Scientific Reports published new progress about Alkalinization. 111-87-5 belongs to class alcohols-buliding-blocks, name is n-Octanol, and the molecular formula is C8H18O, SDS of cas: 111-87-5.

Referemce:
Alcohol – Wikipedia,
Alcohols – Chemistry LibreTexts

Cordes, Thekla published the artcileItaconate modulates tricarboxylic acid and redox metabolism to mitigate reperfusion injury, Category: alcohols-buliding-blocks, the main research area is ischemia reperfusion injury tricarboxylic acid metabolism itaconate; Brain injury; Cerebral ischemia/reperfusion (IR); Itaconate; Mitochondrial metabolism; Redox stress; Succinate dehydrogenase (SDH).

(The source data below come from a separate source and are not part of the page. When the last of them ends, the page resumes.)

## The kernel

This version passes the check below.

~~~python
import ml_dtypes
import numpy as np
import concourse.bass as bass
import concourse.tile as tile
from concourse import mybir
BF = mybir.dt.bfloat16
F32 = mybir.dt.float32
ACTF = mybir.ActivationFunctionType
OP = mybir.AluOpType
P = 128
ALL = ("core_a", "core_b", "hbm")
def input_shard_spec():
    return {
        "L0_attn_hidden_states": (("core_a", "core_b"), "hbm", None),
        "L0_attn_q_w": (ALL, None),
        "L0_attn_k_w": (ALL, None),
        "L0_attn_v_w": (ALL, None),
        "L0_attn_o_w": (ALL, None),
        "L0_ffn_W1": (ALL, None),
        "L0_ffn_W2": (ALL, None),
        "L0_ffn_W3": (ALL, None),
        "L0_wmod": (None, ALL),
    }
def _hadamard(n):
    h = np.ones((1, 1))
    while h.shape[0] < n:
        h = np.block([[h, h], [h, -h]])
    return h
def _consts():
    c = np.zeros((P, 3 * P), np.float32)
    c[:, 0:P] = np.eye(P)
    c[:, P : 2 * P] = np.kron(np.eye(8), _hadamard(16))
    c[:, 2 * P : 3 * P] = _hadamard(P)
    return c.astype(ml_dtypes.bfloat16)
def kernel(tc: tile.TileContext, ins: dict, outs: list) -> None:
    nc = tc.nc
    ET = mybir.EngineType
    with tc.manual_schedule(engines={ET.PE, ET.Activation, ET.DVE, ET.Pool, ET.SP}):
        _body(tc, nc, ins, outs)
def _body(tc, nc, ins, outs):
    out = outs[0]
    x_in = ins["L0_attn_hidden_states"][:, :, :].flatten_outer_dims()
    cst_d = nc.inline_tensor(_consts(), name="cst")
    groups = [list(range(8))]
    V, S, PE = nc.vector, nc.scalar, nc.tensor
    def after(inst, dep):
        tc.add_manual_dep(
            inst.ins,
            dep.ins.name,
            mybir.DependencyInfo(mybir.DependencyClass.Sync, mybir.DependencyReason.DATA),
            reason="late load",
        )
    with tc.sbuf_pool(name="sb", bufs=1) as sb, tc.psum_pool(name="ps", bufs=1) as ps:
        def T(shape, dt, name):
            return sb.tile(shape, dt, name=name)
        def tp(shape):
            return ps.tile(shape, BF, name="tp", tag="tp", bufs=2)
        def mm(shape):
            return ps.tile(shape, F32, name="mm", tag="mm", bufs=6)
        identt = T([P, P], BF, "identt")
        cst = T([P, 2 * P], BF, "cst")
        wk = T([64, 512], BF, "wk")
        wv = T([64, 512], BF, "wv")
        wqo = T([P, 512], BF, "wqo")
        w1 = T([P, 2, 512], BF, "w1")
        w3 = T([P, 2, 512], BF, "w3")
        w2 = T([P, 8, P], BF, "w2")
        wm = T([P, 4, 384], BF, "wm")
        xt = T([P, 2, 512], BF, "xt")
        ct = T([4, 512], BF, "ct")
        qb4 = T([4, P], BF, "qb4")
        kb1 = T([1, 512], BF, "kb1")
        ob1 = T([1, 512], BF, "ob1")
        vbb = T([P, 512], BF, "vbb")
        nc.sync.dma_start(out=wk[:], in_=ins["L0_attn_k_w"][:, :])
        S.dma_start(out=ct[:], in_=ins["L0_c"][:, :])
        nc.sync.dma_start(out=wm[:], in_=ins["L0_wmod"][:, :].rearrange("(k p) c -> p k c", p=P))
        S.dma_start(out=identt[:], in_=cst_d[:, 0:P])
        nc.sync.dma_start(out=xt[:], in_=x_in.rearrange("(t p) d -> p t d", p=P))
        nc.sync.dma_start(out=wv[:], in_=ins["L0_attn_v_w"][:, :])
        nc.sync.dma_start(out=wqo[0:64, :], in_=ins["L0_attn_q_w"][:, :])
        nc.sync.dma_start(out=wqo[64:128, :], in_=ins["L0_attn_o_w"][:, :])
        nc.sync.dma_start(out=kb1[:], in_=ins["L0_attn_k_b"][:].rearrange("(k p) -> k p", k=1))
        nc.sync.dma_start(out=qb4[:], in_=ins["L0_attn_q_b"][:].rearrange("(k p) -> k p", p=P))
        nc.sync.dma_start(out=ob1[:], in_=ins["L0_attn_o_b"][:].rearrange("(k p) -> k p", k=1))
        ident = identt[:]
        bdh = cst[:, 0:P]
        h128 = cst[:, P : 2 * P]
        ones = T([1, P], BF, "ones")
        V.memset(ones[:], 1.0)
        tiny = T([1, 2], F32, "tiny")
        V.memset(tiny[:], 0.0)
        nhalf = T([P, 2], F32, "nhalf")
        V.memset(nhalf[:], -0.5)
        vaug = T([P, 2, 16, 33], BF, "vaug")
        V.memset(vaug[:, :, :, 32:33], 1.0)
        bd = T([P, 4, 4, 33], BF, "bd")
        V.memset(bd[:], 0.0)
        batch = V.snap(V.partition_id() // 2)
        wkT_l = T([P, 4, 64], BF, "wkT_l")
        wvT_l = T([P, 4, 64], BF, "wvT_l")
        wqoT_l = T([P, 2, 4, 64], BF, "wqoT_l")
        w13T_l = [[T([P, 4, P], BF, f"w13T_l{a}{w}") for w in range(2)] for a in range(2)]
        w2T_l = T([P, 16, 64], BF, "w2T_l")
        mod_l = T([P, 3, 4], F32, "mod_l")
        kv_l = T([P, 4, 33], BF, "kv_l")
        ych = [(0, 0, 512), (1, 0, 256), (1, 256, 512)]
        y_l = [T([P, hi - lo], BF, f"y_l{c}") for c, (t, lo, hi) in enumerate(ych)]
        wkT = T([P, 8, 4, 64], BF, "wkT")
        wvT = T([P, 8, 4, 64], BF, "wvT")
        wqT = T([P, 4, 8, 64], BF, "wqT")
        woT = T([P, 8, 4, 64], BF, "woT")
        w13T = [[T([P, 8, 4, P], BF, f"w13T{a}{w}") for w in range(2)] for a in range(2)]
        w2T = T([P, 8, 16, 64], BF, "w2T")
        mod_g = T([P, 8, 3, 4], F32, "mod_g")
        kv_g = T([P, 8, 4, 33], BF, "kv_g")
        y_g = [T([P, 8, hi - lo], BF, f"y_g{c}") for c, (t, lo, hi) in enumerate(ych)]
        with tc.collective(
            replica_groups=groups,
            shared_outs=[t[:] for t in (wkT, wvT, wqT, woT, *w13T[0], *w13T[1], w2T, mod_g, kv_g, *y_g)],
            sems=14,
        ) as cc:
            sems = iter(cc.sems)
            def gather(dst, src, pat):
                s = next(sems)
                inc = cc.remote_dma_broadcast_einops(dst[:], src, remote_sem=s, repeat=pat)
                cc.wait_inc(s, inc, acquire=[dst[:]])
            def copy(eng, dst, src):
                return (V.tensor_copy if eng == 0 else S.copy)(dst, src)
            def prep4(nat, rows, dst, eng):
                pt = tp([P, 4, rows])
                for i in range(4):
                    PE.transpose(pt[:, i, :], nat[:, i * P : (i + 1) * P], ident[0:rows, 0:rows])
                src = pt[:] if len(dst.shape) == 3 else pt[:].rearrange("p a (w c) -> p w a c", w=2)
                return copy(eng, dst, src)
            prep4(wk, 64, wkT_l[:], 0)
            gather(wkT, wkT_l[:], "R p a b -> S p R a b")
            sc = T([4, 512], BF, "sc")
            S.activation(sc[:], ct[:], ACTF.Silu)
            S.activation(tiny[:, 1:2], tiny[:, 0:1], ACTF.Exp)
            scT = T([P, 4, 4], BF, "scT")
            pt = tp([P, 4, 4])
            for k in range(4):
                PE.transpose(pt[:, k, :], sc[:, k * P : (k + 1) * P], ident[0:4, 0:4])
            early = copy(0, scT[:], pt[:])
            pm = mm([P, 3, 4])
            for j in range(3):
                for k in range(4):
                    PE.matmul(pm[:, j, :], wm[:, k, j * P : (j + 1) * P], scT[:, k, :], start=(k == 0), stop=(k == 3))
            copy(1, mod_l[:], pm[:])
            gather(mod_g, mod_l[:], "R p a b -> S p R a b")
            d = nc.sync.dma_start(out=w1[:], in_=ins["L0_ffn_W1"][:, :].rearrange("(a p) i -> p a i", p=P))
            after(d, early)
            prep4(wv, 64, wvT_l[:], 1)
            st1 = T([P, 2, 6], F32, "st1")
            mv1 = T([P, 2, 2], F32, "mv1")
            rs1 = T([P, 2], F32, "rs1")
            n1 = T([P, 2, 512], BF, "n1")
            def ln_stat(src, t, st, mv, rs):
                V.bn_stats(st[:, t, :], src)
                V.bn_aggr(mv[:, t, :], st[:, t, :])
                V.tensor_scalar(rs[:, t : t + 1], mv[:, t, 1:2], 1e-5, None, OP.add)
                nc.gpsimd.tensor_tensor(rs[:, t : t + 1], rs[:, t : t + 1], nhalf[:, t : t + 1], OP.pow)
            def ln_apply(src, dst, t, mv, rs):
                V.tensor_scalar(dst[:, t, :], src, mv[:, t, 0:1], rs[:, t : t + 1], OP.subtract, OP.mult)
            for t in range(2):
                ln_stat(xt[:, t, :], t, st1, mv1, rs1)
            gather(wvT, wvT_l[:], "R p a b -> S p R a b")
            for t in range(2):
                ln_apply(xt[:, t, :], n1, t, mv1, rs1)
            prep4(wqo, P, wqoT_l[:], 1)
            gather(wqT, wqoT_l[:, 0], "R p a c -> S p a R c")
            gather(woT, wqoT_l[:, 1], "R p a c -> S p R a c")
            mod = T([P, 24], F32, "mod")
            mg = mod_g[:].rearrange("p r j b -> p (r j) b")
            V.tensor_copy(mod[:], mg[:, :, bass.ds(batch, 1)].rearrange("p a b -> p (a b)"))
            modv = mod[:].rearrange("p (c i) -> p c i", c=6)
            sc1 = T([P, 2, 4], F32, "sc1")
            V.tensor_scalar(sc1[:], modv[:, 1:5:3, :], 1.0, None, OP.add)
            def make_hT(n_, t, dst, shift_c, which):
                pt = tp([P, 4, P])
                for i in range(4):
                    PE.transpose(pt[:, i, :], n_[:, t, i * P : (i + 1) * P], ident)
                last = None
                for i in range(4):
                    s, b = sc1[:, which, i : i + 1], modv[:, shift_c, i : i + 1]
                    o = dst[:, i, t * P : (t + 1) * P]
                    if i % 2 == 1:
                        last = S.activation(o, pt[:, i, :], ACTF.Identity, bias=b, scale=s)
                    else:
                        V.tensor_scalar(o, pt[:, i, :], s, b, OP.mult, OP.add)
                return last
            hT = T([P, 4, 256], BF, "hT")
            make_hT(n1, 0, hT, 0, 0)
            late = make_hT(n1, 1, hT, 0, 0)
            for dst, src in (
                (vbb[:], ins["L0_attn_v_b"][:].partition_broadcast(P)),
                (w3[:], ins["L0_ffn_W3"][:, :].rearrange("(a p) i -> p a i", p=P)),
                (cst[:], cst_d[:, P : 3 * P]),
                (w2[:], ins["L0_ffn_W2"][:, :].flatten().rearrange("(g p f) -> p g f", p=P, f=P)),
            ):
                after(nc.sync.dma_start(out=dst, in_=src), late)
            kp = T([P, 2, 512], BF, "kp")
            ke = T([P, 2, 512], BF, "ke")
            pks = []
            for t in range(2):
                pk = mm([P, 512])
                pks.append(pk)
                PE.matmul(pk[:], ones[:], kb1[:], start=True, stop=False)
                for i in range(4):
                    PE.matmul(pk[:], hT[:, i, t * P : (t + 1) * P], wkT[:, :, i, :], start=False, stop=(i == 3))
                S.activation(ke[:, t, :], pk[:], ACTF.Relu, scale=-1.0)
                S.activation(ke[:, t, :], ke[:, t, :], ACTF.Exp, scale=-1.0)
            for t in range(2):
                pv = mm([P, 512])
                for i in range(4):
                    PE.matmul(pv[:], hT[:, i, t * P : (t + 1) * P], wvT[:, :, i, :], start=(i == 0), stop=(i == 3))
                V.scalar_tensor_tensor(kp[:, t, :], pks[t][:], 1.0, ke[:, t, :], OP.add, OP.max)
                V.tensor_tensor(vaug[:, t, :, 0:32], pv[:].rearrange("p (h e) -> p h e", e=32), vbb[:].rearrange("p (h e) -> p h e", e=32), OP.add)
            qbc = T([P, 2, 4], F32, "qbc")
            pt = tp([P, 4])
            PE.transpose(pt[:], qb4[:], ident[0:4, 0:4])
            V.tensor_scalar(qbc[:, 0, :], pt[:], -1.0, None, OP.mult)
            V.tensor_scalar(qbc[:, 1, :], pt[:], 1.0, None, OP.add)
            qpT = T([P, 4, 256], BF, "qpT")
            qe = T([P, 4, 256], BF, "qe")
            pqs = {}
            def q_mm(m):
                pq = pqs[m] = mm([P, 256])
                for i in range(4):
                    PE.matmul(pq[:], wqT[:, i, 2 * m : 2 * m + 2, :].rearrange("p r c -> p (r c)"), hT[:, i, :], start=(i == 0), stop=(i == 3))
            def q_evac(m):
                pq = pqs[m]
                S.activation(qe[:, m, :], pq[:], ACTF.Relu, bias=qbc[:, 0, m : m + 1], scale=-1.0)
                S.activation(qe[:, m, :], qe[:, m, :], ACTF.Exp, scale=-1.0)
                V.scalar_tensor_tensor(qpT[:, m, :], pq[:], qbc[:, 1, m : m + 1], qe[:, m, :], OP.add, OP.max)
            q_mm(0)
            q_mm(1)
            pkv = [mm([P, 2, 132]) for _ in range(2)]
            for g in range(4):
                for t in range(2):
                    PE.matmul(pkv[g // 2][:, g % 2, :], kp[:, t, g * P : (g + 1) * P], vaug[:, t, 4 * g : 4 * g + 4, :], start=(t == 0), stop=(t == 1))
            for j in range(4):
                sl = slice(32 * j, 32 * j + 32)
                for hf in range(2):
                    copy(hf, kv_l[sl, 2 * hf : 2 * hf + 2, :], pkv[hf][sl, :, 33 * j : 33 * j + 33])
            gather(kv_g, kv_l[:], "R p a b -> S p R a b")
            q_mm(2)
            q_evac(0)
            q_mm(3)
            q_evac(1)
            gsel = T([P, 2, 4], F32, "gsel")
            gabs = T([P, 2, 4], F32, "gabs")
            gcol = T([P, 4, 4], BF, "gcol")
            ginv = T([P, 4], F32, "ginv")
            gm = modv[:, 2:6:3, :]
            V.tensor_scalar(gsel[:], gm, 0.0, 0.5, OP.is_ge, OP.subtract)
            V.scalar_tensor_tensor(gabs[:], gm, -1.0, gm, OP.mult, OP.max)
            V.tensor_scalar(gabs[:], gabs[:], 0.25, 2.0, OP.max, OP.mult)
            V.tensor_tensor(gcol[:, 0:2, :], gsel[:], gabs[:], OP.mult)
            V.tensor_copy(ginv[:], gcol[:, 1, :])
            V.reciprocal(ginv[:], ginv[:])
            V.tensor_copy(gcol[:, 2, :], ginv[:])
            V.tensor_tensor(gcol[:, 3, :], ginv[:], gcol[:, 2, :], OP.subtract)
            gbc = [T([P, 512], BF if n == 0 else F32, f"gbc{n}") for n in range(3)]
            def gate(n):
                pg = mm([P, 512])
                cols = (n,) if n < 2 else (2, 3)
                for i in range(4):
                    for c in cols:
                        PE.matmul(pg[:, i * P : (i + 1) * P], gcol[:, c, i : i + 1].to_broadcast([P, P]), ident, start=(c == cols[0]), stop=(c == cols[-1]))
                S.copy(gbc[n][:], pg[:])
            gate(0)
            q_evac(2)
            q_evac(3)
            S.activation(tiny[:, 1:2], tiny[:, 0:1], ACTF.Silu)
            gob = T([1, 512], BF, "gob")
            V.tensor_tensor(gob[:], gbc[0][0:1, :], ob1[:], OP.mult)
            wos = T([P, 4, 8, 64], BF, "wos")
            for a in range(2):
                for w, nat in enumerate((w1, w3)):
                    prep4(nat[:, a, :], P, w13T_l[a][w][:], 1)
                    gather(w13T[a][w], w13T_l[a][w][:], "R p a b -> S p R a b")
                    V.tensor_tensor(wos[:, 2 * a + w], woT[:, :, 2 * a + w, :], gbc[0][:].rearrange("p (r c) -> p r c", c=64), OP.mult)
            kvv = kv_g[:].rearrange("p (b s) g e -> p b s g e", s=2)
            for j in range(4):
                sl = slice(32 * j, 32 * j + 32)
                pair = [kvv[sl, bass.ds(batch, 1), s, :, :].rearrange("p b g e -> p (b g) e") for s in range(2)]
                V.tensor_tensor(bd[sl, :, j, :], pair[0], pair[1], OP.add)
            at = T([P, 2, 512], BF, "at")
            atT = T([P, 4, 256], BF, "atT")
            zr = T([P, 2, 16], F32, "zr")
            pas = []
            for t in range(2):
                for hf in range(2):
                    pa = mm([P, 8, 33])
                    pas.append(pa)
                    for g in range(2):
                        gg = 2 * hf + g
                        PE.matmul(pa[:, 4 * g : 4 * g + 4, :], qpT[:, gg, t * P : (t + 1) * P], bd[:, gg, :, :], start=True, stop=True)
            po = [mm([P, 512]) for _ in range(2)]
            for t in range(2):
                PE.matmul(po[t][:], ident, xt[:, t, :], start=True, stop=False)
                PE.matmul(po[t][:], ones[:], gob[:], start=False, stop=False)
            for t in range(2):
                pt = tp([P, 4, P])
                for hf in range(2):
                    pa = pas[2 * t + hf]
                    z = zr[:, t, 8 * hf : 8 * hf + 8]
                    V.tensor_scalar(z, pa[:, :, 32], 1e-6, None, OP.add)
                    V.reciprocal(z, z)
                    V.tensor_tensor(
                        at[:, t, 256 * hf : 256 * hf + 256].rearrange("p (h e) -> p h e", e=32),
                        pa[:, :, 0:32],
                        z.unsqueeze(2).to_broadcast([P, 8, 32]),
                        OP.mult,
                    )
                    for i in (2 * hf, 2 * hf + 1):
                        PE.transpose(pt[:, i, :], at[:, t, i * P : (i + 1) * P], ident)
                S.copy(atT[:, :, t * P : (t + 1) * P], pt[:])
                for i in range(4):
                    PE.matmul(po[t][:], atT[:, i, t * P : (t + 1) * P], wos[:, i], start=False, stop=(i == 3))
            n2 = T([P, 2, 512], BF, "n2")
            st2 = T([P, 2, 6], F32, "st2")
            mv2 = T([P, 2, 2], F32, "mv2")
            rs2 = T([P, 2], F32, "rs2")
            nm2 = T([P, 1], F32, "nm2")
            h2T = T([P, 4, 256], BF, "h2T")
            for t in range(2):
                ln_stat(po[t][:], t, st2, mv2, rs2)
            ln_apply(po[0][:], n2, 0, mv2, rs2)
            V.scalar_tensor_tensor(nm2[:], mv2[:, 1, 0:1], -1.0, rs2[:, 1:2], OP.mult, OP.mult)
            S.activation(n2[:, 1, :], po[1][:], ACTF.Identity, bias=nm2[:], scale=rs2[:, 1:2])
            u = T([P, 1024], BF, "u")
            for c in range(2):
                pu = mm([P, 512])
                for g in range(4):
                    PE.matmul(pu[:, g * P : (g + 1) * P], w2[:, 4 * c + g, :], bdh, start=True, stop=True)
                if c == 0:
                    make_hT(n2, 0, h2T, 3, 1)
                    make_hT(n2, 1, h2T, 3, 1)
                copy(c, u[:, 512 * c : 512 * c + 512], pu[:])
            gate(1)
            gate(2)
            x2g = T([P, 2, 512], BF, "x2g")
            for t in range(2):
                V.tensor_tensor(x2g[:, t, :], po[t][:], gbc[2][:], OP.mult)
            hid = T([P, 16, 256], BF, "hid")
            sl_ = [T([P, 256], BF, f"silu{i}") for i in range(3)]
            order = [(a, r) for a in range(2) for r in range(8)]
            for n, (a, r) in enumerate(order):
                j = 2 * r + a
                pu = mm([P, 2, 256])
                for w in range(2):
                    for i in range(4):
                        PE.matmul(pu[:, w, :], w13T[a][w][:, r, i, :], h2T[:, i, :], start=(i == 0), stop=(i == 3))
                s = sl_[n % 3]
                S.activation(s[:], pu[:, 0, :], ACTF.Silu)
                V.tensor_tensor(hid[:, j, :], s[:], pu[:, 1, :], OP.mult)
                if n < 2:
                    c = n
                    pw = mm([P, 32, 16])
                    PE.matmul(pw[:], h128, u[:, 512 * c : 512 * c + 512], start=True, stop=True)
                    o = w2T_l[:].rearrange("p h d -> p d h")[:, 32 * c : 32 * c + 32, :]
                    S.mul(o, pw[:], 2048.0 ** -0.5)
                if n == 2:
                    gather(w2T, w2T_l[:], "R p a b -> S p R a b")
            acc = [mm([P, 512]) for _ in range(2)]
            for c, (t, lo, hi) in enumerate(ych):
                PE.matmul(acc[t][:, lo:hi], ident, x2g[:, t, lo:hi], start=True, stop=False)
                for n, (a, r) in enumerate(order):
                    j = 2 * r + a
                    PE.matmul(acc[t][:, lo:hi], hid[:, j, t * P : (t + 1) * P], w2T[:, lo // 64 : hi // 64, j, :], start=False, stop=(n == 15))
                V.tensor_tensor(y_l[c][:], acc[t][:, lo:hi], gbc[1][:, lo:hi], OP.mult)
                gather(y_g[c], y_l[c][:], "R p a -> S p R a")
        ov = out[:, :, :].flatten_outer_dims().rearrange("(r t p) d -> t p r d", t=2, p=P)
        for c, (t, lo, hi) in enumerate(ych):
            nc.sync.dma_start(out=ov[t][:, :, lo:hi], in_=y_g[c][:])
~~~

We conducted metabolic flux and bioenergetic studies in response to exogenous itaconate treatment in cultures of primary rat cortical neurons and astrocytes. We administered itaconate to mouse models of cerebral reperfusion injury with ischemia or traumatic brain injury followed by hemorrhagic shock resuscitation. We quant. characterized metabolite levels, neurol. behavior, markers of redox stress, leukocyte adhesion, arterial blood flow, and arteriolar diameter in brains of treated/untreated mice. We demonstrate that “”immunometabolite”” itaconate slowed TCA cycle metabolism and buffered redox imbalance via succinate dehydrogenase inhibition and induction of anti-oxidative stress response in primary cultures of astrocytes and neurons. Addition of itaconate to reperfusion fluids after mouse cerebral IR injury increased glutathione levels and ROS/RNS to improve neurol. function. Plasma organic acids increased post-reperfusion injury, while administration of itaconate normalized these metabolites. In mouse cranial window models, itaconate significantly improved hemodynamics while reducing leukocyte adhesion. Itaconate supplementation increased survival in mice experiencing traumatic brain injury and hemorrhagic shock. Itaconate transiently inhibits SDH to gradually “”awaken”” mitochondrial function upon reperfusion that minimizes ROS and tissue damage. Itaconate acts as mitochondrial regulator that controls redox metabolism to improve physiol. outcomes associated with IR injury.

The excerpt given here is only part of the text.